Ranney v. Habern Realty Corp.

281 A.D. 278, 119 N.Y.S.2d 192
CourtAppellate Division of the Supreme Court of the State of New York
DecidedFebruary 24, 1953
StatusPublished
Cited by11 cases

This text of 281 A.D. 278 (Ranney v. Habern Realty Corp.) is published on Counsel Stack Legal Research, covering Appellate Division of the Supreme Court of the State of New York primary law. Counsel Stack provides free access to over 12 million legal documents including statutes, case law, regulations, and constitutions.

Bluebook
Ranney v. Habern Realty Corp., 281 A.D. 278, 119 N.Y.S.2d 192 (N.Y. Ct. App. 1953).

Opinion

Breitel, J.

Plaintiff recovered judgment after a jury trial for injuries suffered by her intestate, Ranney. Defendant Habern appeals from such judgment and from judgment rendered in favor of the third-party defendant, United Stone. The jury found in favor of defendant Habern on plaintiff’s cause of action for Ranney’s death. There is no appeal from that finding, and there is no issue on this before us.

Ranney was employed by United Stone in the delivery of stone to a construction job on a site owned by Habern. On [280]*280the site was a sidewalk bridge or shed licensed for use as a nonstorage but not as a storage shed. In violation of the ordinance (Administrative Code of City of New York, § C26-557.Q), slabs of stone had been stored on the shed. The accident occurred when a draft of stone was being moved by crane from the street to the shed. A choker chain used in securing the draft of stone broke, precipitating the draft of stone to the shed, a distance of three feet. The draft struck the shed with such an impact, namely of fifty tons, that it broke through the shed. Through the opening fell Ranney, the workman for whose injuries this action was brought, and some of the stone that had been stored on the shed in violation of the ordinance. Stone fell on Ranney causing the very serious injuries sustained.

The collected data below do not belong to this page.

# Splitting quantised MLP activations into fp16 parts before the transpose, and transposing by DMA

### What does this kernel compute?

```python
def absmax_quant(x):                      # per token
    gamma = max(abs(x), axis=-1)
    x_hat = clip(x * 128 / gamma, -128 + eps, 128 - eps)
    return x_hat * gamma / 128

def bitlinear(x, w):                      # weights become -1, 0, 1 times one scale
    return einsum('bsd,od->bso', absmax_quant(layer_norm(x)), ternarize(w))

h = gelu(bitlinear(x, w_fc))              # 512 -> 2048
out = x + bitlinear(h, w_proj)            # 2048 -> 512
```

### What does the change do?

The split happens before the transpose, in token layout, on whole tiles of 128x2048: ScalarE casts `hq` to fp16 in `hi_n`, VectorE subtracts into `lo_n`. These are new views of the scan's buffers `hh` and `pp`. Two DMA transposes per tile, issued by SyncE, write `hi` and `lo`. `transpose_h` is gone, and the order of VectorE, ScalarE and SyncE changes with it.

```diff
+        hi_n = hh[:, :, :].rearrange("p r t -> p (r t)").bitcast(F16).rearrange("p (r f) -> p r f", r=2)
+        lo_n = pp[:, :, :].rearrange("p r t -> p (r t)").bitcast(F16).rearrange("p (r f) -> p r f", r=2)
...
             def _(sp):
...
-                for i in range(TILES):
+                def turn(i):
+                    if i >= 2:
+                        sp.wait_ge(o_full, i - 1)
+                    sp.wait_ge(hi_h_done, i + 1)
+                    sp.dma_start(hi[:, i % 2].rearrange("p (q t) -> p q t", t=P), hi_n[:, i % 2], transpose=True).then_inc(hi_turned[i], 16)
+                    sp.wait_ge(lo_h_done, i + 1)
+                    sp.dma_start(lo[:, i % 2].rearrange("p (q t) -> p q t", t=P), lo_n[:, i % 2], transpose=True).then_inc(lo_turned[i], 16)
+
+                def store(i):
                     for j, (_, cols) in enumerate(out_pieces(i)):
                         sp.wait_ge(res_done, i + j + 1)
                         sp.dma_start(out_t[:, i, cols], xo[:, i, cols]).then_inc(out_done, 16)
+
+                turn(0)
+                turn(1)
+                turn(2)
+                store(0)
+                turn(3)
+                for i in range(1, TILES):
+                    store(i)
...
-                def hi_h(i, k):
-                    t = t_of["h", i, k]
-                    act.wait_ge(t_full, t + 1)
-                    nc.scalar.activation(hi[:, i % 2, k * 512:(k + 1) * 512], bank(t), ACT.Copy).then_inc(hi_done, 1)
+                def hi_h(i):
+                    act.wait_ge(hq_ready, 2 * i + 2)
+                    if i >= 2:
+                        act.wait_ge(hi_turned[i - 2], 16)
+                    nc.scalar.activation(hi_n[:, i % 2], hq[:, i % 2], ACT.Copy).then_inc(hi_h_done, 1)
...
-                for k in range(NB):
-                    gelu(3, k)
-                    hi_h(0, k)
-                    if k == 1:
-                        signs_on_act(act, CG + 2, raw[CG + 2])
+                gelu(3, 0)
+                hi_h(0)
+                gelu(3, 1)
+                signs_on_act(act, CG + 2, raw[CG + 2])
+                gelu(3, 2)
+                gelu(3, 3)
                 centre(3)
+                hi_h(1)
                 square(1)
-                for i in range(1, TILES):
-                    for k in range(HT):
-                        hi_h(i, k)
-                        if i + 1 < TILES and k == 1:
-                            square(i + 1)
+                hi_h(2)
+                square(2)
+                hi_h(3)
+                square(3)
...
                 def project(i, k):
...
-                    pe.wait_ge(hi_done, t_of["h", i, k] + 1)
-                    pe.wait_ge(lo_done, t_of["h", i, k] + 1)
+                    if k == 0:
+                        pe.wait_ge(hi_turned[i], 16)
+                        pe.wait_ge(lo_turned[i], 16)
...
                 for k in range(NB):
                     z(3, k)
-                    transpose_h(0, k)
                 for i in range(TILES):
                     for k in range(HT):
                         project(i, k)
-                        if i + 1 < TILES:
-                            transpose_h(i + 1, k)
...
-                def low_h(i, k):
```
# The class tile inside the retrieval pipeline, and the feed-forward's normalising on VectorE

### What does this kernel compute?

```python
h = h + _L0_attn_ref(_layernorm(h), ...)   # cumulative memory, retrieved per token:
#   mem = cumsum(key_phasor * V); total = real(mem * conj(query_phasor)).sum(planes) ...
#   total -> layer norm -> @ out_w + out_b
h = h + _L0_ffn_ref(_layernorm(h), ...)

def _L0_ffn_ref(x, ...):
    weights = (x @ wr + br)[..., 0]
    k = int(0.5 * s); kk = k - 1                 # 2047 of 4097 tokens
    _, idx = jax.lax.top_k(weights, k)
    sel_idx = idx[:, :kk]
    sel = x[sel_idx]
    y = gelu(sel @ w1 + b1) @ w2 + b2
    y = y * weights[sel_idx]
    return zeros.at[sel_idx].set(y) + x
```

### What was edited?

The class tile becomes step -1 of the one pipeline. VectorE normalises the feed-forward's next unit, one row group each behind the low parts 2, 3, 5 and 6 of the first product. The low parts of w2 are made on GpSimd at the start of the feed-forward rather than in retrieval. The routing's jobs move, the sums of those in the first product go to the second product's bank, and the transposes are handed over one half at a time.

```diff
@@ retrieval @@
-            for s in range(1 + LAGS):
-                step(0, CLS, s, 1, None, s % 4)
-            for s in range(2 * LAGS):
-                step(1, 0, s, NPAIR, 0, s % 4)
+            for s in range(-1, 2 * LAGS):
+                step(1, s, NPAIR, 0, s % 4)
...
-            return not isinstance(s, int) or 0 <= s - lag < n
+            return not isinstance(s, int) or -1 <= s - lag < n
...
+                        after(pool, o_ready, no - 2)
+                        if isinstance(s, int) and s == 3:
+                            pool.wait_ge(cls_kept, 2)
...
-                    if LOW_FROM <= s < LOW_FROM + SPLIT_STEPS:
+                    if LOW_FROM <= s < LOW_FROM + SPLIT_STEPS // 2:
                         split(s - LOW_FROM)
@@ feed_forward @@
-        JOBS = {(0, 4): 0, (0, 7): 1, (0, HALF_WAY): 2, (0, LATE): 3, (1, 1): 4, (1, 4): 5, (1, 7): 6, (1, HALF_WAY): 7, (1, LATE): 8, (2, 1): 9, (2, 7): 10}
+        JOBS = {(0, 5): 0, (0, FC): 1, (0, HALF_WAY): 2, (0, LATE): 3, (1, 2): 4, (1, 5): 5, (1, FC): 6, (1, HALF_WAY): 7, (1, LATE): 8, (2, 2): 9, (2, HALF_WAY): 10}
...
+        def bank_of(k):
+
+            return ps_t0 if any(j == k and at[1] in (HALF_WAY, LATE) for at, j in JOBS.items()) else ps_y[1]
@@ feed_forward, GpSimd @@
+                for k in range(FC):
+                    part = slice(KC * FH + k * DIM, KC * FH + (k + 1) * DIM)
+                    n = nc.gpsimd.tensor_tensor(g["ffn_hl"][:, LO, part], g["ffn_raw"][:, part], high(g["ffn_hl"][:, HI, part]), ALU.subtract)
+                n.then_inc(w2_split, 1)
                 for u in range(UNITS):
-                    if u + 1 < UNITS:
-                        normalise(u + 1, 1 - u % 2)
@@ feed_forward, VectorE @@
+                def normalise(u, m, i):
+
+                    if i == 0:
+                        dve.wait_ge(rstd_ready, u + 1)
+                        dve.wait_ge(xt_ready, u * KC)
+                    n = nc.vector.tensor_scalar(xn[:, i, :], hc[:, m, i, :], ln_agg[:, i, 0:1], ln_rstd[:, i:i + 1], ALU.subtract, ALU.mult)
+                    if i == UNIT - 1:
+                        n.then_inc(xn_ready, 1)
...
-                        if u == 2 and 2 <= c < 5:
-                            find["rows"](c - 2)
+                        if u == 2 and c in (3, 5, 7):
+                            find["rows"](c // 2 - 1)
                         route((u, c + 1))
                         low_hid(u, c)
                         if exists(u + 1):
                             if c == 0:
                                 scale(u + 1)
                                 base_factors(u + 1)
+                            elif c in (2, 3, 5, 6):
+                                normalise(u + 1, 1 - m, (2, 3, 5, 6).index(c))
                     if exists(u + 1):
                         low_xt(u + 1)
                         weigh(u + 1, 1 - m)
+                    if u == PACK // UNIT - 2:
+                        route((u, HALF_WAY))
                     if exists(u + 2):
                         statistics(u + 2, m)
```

In addition to a general verdict, the jury rendered special verdicts which found that the shed had been constructed only as a nonstorage shed, and not as a storage shed; that it had not been overloaded by the stored stone; that the violation of the ordinance constituted negligence, even though the shed had not been overloaded beyond its safe capacity; that Habern’s (the owner’s) employee knew or should have known of the storage; that the choker chain supplied by United Stone was not safe and its employees had not used due care; that the owner, Habern’s, violation of the ordinance, and of section 200 of the Labor Law, in its failure to supply a safe place to work, as well as its violation of section 240 of the Labor Law (failure to provide protective devices ” or scaffolding), was the proximate cause of the accident.

The question is whether the unlicensed storage of stone on the shed was a proximate cause of the injuries sustained by Ranney.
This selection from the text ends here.